Ultimately, though, colour accuracy is also subject to the content and the brightness of your screen. If your images, videos, apps, and other stuff aren’t properly calibrated or made using calibrated tools, having a dead-accurate display would only show the content’s flaws. We hope this helps to demystify why Oppo’s attention to colour is a bit of an overkill at this point, despite how the Find X series has always been brilliant when it comes to displaying colours.
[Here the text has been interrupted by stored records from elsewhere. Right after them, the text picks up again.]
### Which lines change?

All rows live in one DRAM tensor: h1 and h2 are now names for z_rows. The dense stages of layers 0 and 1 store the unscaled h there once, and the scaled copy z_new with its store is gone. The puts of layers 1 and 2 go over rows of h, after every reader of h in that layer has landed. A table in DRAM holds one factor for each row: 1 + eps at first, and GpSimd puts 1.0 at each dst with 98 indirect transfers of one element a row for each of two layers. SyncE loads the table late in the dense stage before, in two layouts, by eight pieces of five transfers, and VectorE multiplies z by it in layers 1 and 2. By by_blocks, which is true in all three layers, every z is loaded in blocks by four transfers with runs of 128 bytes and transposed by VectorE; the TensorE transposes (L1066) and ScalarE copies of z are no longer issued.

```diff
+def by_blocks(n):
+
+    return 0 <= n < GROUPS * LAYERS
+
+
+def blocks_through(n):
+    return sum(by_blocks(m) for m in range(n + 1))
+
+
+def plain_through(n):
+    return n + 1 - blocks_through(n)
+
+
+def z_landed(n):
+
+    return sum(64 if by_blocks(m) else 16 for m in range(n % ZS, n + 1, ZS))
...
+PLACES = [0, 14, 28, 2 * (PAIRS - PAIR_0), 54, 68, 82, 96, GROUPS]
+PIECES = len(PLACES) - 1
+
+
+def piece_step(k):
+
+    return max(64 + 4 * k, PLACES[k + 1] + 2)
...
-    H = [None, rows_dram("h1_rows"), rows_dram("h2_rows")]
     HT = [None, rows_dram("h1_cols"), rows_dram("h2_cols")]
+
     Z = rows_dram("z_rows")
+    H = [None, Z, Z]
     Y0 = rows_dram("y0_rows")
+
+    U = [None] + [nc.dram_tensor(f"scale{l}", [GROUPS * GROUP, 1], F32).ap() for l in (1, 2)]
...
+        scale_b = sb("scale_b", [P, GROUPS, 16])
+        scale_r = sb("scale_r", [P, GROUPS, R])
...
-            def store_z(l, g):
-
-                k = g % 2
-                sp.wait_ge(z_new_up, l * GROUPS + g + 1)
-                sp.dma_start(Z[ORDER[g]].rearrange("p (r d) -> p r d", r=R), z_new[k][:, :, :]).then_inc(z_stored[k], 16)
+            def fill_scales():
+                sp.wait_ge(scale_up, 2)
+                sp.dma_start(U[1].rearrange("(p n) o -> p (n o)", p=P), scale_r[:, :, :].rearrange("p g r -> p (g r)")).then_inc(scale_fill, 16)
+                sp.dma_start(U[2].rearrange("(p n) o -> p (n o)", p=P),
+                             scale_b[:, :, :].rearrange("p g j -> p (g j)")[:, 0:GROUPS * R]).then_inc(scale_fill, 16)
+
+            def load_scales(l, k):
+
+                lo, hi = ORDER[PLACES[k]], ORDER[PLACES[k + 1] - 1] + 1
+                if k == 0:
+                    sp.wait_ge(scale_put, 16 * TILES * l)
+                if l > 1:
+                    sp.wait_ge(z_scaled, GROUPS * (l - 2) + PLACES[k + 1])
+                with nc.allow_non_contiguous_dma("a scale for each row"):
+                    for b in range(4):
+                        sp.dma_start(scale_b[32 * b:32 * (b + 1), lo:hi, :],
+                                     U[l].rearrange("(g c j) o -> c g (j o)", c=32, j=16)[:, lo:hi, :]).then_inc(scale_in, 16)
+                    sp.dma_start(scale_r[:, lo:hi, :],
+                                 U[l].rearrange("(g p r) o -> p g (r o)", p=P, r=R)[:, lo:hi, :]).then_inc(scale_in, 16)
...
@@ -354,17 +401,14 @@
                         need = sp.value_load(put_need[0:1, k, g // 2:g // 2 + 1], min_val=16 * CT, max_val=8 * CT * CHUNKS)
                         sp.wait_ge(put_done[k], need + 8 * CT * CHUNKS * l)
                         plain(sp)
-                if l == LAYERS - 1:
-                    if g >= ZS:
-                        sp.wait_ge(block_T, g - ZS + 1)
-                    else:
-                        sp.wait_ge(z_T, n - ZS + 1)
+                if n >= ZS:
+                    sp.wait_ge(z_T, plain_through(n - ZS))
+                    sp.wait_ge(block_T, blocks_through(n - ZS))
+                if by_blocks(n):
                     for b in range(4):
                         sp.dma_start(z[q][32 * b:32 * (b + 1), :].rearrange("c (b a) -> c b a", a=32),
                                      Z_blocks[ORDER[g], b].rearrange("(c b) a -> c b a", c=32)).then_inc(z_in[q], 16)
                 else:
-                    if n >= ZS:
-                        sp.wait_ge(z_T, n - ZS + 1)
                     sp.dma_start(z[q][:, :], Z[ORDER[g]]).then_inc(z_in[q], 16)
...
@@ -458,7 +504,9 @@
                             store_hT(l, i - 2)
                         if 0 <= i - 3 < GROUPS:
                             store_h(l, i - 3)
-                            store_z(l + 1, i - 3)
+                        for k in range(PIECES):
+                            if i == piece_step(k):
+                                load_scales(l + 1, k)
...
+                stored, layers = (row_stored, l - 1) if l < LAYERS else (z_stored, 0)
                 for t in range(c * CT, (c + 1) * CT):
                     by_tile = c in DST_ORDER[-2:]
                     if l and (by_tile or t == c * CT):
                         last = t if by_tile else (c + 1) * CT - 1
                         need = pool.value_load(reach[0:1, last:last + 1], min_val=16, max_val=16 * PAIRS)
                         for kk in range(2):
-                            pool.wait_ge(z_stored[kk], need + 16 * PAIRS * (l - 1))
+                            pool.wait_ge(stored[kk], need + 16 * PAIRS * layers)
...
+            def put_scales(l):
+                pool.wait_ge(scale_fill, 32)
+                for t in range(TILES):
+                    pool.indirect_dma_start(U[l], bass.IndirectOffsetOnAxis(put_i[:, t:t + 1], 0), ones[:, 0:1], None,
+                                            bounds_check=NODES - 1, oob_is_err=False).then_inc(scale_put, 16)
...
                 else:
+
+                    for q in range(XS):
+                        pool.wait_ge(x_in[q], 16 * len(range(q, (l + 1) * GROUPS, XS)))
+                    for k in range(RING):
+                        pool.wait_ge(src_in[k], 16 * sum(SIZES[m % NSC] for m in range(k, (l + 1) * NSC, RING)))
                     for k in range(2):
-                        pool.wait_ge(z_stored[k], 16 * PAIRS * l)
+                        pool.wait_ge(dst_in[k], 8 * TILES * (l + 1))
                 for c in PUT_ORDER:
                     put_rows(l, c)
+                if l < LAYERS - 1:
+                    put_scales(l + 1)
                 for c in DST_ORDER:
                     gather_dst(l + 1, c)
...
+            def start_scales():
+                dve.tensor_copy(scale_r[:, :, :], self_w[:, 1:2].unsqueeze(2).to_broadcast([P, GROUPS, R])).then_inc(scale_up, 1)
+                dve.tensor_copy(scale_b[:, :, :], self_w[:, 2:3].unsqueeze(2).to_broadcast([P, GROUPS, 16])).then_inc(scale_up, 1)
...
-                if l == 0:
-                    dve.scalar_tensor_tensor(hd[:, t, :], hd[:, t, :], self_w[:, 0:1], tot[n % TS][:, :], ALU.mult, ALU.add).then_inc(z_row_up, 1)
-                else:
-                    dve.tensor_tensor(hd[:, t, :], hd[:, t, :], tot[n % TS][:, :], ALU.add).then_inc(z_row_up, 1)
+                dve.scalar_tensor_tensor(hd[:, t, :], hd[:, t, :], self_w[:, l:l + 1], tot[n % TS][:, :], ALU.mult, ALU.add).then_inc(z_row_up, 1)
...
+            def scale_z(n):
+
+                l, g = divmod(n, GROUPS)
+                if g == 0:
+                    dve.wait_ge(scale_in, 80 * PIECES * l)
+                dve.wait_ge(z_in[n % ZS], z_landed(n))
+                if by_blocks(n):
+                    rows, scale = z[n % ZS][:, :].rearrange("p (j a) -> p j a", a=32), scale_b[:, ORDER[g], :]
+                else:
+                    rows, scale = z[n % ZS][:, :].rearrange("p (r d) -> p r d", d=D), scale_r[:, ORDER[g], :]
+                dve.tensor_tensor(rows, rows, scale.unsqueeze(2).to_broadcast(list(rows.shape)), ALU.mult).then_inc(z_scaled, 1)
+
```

Fortunately, all that power in colour isn’t pointless - Oppo added a little colour adjustment tool that adjusts colours based on your own vision (since not everyone perceives colour perfectly or equally). Hidden inside Display > Screen Colour Mode is another colour option called Colour Vision Enhancement. By selecting the Personalised option, the phone will prompt you to take a quick-and-easy colour test to determine your colour vision and limits. After you complete the test, the phone will tweak its display and compensate colours based on your perception. However, all this is very subjective, too - colours appear differently to your eyes when under different lighting conditions (for example, sunlight versus table side lamp versus office fluorescent tubes). So, it’s best to take the colour vision test in an environment where you think you’ll face the phone the most.

The audio quality is clear enough for video consumption, which is a nice touch.
 

UI & Features

As the latest flagship-tier smartphone from Oppo, the Find X3 Pro packs Android 11 cloaked underneath ColorOS 11.2 - basically, the most up-to-date Android operating system with Oppo’s proprietary interface to match. 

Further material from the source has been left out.